What’s the Difference Between Sole and Joint Legal Decision-Making

What’s the Difference Between Sole and Joint Legal Decision-Making?


9 Jan, 2018

In contentious divorce proceedings, the decision as to who will have primary responsibility for the children is often left up to the courts. The judge will decide which parent will be the primary decision-maker and what type of visitation will be allowed for the other parent. When both parents are competent in their duties and both display an authentic concern for the children’s best interests, the court may decide on joint legal decision-making. 

These issues are hugely important to the people involved, but they can also be complicated and hard to understand. The following is a basic overview of some of the important concepts and terminology related to legal decision-making and the process of its determination. 

What is legal decision-making? 

Legal decision-making, as it pertains to divorce and child custody, denotes the legal right to make decisions regarding how a child lives and is raised. Decisions that fall under legal decision-making include things like education, religion and health care. 

What is the difference between sole decision-making and joint decision-making? 

If a parent is granted sole decision-making responsibilities, they are the only parent allowed to make choices for their children that fall within the jurisdiction of parental decision-making. That doesn’t mean the parent with sole legal decision-making powers can unilaterally decide the other parent can’t be involved in a child’s life whatsoever. The other parent is still entitled to parenting time unless the court determines that it is in the children’s best interest that they have no interaction with the other parent. 

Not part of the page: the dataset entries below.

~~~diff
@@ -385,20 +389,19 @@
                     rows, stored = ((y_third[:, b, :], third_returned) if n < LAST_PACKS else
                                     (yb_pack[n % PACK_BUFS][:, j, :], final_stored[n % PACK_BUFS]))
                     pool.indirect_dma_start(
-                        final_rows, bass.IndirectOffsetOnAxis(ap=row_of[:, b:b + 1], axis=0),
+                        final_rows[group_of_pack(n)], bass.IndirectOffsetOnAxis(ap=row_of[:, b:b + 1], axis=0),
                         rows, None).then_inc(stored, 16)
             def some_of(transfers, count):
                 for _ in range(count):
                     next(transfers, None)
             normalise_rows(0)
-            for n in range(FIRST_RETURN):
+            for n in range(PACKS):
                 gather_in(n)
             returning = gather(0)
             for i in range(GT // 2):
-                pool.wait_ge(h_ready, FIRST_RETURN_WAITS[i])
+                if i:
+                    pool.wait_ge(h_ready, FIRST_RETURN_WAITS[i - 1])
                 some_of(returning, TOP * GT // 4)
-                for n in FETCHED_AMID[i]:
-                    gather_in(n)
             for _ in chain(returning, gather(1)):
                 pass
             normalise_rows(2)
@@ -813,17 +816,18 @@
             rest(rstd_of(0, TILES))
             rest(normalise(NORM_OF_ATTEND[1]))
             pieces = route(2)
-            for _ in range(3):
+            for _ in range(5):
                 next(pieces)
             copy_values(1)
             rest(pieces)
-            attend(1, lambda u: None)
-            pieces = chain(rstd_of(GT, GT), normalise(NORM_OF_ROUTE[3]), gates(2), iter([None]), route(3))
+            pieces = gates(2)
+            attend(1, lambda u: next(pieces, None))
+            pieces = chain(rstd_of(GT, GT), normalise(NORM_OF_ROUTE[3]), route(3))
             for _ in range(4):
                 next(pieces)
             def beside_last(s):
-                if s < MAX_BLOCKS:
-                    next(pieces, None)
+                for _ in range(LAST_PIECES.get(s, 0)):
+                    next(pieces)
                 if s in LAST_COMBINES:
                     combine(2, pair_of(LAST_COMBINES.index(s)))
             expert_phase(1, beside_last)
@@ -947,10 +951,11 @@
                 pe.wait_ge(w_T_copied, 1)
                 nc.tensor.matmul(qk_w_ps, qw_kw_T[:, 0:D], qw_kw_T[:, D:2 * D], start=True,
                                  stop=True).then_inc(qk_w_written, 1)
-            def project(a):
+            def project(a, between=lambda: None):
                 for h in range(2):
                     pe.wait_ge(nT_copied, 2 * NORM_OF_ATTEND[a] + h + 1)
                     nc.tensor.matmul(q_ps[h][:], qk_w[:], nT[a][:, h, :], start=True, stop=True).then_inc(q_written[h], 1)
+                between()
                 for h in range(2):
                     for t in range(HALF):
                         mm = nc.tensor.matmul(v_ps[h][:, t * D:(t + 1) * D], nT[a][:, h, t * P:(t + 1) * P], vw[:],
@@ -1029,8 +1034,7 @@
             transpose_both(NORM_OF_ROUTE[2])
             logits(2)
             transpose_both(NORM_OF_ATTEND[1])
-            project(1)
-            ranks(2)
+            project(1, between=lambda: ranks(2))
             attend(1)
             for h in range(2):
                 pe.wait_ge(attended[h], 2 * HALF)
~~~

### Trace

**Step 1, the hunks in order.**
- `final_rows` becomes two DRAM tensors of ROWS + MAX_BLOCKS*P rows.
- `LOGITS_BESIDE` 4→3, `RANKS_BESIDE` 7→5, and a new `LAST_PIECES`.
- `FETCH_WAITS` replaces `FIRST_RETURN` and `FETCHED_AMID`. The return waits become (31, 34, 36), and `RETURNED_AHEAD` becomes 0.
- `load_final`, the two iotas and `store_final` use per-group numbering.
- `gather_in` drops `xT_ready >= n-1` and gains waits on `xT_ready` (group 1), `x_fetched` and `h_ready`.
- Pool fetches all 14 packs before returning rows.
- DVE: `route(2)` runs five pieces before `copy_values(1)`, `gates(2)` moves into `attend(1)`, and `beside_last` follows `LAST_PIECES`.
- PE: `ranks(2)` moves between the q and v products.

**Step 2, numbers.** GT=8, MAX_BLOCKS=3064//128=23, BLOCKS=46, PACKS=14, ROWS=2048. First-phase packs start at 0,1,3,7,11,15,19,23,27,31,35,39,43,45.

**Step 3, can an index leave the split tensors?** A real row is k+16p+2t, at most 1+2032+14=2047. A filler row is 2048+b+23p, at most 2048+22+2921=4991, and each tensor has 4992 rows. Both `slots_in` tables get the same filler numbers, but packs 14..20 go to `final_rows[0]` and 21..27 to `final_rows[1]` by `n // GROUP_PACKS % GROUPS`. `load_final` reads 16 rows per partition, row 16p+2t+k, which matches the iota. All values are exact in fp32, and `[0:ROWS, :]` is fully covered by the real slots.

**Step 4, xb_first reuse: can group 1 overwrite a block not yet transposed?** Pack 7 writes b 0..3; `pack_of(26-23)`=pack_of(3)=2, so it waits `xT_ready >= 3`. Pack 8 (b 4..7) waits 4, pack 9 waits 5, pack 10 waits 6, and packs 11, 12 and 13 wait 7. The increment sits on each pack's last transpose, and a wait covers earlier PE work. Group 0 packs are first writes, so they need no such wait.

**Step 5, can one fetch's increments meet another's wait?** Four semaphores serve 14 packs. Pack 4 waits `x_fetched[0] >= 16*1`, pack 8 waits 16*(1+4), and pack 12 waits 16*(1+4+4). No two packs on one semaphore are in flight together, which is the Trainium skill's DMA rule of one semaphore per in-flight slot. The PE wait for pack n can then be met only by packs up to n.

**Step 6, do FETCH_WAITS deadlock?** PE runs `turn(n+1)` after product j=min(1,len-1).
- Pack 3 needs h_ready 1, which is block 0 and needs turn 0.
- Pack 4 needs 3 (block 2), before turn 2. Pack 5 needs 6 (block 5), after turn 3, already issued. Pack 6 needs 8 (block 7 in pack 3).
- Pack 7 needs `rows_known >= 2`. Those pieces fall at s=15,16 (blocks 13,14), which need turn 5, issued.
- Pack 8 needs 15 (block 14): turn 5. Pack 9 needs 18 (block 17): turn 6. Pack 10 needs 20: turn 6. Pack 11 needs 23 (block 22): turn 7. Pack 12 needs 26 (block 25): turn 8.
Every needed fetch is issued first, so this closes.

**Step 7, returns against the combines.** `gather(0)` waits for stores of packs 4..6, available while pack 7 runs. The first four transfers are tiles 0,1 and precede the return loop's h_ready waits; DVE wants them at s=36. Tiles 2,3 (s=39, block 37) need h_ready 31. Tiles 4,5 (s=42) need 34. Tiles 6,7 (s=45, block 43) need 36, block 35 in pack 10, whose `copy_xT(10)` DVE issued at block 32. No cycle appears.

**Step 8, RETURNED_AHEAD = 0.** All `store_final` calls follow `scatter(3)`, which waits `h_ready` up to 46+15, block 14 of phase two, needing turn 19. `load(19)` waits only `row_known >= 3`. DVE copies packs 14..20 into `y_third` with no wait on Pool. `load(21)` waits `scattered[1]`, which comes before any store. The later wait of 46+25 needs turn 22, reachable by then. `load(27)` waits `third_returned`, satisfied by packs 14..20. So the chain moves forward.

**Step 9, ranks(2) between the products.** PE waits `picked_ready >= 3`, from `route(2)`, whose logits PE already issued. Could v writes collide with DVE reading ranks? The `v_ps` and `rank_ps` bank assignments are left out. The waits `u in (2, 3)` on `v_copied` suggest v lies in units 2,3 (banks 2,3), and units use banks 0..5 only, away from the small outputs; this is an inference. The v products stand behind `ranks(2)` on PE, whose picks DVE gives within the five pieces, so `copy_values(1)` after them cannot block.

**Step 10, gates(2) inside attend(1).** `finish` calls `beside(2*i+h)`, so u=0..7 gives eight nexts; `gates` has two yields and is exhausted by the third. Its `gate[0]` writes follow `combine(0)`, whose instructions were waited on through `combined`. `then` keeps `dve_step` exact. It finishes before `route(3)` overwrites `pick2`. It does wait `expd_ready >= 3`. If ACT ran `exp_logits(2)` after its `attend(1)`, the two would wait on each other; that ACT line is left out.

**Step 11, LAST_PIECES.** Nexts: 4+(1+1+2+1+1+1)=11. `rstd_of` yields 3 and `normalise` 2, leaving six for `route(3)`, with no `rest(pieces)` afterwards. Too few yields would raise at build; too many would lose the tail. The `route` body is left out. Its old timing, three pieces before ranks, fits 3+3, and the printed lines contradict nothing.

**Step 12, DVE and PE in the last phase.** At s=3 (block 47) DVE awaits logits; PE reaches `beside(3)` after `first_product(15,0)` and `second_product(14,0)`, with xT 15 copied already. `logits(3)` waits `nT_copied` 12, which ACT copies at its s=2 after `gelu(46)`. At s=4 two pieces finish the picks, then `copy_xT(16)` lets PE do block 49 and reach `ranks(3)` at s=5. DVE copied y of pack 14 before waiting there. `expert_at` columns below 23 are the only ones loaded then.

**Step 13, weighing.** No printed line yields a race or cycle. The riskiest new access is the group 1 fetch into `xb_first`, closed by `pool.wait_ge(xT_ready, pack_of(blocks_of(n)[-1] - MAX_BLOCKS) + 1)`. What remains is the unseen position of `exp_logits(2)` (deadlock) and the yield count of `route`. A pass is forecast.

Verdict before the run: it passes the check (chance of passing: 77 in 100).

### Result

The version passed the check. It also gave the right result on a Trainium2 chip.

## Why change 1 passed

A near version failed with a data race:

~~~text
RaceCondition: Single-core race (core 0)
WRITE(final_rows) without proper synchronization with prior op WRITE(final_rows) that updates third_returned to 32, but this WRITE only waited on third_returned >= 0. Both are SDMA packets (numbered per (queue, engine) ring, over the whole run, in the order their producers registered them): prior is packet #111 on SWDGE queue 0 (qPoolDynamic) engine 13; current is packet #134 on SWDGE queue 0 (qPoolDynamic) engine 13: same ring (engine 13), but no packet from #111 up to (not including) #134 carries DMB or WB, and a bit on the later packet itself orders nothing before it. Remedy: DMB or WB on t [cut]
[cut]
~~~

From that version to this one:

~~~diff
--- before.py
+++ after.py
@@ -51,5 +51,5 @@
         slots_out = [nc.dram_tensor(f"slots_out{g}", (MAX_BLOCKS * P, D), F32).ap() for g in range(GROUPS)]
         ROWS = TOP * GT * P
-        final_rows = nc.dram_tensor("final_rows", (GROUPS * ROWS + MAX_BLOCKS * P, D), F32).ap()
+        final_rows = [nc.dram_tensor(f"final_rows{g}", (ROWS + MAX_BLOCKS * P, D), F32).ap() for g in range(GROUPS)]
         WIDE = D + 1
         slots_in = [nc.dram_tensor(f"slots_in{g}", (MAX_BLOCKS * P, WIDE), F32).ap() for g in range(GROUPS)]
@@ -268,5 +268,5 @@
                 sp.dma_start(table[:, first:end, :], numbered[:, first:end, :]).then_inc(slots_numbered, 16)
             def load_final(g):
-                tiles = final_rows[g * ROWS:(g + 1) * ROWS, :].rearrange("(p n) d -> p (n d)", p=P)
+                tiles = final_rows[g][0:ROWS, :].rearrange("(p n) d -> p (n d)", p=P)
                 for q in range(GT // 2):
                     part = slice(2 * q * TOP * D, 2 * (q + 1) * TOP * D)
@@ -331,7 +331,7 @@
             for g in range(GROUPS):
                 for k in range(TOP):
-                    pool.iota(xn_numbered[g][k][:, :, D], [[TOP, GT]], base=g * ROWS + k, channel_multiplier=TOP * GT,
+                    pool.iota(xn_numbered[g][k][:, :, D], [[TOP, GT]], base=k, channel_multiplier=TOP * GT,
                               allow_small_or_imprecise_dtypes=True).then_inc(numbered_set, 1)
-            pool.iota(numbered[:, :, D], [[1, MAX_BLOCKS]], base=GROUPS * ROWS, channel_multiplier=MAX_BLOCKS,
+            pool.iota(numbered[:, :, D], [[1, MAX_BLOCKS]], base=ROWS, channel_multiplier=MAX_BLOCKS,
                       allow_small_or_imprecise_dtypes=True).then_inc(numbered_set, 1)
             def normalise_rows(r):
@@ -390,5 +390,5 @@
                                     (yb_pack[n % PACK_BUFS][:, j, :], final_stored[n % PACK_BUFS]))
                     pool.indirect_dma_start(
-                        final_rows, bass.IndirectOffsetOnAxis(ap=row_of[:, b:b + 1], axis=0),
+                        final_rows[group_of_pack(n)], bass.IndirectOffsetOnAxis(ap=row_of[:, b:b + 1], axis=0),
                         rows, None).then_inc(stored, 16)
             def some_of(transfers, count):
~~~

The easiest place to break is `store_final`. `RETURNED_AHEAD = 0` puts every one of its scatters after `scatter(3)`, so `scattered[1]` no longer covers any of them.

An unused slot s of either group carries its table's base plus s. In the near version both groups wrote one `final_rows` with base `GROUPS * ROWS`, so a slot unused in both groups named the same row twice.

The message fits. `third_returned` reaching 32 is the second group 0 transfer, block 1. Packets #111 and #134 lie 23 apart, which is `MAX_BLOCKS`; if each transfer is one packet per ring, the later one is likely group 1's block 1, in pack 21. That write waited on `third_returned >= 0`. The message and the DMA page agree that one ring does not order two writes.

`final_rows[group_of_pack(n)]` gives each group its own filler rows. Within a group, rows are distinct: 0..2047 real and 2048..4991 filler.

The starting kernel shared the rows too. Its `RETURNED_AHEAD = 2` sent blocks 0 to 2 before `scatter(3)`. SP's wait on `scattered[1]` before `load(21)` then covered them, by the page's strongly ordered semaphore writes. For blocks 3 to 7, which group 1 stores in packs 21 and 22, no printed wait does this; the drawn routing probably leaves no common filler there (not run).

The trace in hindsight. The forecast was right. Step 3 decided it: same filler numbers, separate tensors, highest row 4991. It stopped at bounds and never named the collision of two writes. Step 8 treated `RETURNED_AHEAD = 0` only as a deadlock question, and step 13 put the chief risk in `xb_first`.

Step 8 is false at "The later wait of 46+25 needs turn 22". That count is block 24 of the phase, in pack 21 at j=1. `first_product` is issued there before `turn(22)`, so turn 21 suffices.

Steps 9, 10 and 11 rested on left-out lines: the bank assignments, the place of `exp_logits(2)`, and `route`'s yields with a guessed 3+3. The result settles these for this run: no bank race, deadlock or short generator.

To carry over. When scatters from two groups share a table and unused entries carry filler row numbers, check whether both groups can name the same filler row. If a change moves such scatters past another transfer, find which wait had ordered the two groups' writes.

The other parent is also entitled to transparency in regards to decisions made by the legal decision-maker. They should still have access to any information or documentation about major decisions, such as health care and education. 

If the court determines the other parent poses a physical, emotional, mental or moral threat to the child or children, they may be denied parenting time altogether, but proving that is intentionally difficult and requires a high threshold of evidence be provided to the court. 

How do the courts decide who will be the primary legal decision-maker? 

Ideally, parents will be amicable enough to negotiate things like parenting time and decision-making during mediation or another out-of-court marriage dissolution process. If they cannot do so, the judge presiding over their case ultimately has final say. 

The first step in making this determination requires each parent to compile a parenting plan. 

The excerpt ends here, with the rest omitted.